Ce lundi, en commission, les députés de l’opposition (à l’exception de l’ADR) qui avaient soutenu la proposition de Marc Baum ont remercié les représentants de la majorité pour ce compromis. Nathalie Morgenthaler  (CSV), a déclaré que le compromis était «en ligne avec la position de (son) parti». La cheffe de la fraction socialiste, Taina Bofferding, aurait préféré «un droit à l’avortement, mais ce compromis nous convient», assure-t-elle, ajoutant que «le plus important, c’est que cette liberté soit dans la Constitution».

Liberté de conscience

Sam Tanson (déi gréng) a fait remarquer que cet amendement n’était pas «anodin». Elle a regretté que le droit à la contraception ne fasse plus partie de la proposition de révision et a estimé également qu’il y avait un «flou»  entre les notions de liberté et de droit. «Je comprends que le narratif était important pour mobiliser les troupes, et je dis un grand merci à la majorité», a-t-elle néanmoins conclu.

Pour les pirates, Sven Clément se dit «content que la majorité des deux tiers puisse être atteinte». Pour lui, droit ou liberté, c’est pareil.

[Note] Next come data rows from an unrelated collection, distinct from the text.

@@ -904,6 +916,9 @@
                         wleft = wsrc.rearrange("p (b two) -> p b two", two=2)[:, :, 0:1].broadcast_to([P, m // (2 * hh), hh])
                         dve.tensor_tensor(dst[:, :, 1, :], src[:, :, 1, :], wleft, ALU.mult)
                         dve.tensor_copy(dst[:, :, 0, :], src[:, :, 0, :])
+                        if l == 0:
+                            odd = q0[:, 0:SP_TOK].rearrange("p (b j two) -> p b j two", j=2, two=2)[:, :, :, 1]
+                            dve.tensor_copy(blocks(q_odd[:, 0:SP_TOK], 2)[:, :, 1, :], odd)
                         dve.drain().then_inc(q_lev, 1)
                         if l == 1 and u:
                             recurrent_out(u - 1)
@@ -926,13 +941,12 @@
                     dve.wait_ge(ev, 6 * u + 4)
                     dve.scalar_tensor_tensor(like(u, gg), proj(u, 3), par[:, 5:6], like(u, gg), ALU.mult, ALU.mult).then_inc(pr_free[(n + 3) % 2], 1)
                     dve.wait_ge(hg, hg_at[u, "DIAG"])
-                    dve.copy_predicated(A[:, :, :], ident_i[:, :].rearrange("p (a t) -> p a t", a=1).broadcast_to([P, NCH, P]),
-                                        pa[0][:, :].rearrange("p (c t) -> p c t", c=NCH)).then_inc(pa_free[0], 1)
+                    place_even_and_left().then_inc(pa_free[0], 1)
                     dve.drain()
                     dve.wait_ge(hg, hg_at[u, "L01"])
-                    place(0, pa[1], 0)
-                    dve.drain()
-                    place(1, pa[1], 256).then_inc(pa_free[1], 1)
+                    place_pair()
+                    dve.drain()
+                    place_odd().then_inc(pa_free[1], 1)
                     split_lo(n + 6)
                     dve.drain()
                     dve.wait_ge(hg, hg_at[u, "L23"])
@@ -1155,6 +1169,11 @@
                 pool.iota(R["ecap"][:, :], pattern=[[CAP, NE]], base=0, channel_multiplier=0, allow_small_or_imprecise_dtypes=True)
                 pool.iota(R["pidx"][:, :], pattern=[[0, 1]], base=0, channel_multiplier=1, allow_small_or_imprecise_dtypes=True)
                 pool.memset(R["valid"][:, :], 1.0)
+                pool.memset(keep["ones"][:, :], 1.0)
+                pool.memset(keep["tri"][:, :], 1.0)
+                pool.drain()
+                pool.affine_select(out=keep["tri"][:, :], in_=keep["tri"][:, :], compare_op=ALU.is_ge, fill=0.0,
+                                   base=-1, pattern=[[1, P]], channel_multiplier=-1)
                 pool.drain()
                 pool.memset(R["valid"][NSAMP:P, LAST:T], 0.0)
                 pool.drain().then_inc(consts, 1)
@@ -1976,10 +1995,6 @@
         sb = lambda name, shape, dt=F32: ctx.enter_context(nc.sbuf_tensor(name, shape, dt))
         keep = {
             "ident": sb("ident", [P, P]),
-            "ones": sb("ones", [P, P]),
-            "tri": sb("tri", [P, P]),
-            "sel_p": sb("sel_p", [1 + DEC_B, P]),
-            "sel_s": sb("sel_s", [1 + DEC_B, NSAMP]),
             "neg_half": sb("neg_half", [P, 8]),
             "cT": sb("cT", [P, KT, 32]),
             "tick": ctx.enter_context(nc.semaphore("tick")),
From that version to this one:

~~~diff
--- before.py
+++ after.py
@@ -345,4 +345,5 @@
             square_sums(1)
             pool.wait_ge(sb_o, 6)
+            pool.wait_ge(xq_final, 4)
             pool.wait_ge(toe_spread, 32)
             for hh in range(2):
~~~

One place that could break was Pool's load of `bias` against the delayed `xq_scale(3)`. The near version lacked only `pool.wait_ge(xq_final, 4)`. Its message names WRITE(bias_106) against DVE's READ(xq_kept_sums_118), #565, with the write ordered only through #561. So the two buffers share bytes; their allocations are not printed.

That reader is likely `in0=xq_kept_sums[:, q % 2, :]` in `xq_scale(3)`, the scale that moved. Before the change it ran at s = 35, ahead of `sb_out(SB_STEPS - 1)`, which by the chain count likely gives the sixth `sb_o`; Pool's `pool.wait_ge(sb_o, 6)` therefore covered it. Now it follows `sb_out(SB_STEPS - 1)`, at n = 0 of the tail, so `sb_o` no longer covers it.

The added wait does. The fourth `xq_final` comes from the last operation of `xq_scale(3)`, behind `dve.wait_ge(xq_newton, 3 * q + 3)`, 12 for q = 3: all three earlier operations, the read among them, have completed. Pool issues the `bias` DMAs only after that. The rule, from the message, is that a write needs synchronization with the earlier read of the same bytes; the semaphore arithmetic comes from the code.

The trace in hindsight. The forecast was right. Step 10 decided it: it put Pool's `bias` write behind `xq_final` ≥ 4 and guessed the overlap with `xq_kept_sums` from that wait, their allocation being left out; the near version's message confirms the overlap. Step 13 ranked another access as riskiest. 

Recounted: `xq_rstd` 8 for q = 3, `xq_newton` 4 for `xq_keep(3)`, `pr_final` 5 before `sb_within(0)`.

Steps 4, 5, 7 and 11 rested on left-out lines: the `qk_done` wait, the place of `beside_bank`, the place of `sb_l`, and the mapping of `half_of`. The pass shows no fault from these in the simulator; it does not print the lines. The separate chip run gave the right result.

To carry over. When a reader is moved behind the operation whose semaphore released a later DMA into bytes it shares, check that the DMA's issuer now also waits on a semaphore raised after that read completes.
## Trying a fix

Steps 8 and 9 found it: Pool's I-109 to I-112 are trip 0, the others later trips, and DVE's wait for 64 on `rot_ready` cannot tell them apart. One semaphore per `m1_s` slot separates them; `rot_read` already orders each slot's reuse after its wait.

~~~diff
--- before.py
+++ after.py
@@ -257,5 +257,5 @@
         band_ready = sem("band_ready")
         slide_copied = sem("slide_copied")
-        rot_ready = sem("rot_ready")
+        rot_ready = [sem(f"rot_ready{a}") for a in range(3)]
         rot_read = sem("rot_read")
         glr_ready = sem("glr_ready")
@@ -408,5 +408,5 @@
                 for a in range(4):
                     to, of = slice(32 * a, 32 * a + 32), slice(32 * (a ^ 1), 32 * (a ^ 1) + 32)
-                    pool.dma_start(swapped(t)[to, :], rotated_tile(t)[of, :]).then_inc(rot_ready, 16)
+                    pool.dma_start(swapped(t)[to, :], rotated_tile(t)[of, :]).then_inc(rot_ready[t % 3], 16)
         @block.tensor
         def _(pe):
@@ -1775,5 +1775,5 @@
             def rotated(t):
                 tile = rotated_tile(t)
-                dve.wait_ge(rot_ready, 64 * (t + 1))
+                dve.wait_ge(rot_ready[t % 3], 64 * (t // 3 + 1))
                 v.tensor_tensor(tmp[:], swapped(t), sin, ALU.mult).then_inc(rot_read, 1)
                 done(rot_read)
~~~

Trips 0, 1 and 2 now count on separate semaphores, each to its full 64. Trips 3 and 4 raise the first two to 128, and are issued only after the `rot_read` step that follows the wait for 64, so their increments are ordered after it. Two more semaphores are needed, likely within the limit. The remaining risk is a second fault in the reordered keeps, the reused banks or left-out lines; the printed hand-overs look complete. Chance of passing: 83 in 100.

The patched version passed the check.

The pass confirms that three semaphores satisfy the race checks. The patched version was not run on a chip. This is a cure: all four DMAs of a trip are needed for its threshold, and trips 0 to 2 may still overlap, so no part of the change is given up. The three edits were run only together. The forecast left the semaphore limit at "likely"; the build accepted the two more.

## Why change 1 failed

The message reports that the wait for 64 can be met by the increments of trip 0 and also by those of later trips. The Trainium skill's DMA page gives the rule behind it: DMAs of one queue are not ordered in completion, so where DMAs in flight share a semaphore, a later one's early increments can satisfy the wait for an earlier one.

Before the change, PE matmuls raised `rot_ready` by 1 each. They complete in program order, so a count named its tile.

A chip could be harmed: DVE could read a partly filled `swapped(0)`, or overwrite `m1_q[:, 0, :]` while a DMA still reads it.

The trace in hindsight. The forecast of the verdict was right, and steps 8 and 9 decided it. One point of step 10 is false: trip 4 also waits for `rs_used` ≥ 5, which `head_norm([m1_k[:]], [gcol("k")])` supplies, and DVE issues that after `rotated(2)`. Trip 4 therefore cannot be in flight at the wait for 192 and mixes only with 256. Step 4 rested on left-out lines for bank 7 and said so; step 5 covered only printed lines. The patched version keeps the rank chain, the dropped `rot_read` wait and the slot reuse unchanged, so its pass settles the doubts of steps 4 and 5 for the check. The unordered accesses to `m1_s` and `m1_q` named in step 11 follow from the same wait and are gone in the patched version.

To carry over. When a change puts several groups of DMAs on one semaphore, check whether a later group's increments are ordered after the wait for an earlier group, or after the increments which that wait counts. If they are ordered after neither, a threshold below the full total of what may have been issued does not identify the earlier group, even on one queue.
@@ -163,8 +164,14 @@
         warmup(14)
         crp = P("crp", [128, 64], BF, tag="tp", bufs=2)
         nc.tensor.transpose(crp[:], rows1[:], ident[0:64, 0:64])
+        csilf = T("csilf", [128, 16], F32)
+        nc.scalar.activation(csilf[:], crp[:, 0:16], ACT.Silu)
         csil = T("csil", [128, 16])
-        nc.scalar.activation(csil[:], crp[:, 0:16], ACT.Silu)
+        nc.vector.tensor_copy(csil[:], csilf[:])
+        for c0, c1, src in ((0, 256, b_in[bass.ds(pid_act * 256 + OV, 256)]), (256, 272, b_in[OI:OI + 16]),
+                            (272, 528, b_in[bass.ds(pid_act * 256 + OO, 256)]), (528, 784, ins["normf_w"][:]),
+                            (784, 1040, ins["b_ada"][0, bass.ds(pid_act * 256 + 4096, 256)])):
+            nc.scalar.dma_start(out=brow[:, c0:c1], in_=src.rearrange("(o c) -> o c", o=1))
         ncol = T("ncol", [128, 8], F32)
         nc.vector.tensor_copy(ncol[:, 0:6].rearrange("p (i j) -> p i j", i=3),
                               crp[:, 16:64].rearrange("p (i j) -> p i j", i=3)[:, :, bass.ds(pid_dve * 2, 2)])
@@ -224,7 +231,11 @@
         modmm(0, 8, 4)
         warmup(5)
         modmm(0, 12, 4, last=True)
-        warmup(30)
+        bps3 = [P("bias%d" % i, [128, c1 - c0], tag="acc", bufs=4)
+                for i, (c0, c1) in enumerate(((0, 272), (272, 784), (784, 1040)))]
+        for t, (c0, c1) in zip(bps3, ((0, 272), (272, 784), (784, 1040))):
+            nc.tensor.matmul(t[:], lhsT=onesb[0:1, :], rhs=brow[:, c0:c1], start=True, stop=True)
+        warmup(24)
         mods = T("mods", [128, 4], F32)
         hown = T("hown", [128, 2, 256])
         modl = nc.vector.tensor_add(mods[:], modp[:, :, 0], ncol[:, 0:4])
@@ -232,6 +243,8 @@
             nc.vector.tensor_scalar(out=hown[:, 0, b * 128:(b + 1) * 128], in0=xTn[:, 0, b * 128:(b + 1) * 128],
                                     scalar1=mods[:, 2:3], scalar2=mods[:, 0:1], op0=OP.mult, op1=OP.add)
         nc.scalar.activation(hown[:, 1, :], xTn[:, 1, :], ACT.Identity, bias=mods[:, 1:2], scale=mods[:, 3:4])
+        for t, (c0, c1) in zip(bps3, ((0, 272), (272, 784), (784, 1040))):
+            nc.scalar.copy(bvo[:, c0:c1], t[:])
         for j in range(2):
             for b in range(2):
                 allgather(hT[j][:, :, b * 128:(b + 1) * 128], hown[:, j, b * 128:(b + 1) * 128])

Il n’y a guère que Fred Keup (ADR) qui s’oppose à cet amendement, jugeant qu’il n’y a «aucun besoin d’inscrire cette liberté dans la Constitution». Et pourtant, aux États-Unis comme en Europe, la montée des forces réactionnaires cherche à limiter les droits fondamentaux acquis de haute lutte, comme le droit à l’avortement.`

Simone Beissel (DP) ne dira pas le contraire, mais son parti a préféré la notion de liberté, pour ne pas obliger les médecins à pratiquer une intervention en désaccord avec leurs opinions, leur liberté de conscience, également garantie par la Constitution.

«Il ne s’agit pas d’élargir le droit à l’avortement qui est protégé par la loi mais de se mettre à l’abri d’un futur gouvernement constitué de forces d’extrême droite, d’un gouvernement bien plus conservateur», estime de son côté Cléo Thoma, du CID Fraen an Gender.  «On n’est jamais à l’abri d’un revers, mieux vaut prévenir que guérir et redescendre dans la rue pour militer en faveur d’un droit que l’on avait déjà», conclut-elle.

Il faut rappeler que d’après la Constitution, toute limitation de l’exercice des libertés publiques doit être prévue par la loi et respecter leur contenu essentiel.

La majorité des députés a adopté l’amendement parlementaire, qui sera renvoyé pour avis au Conseil d’État.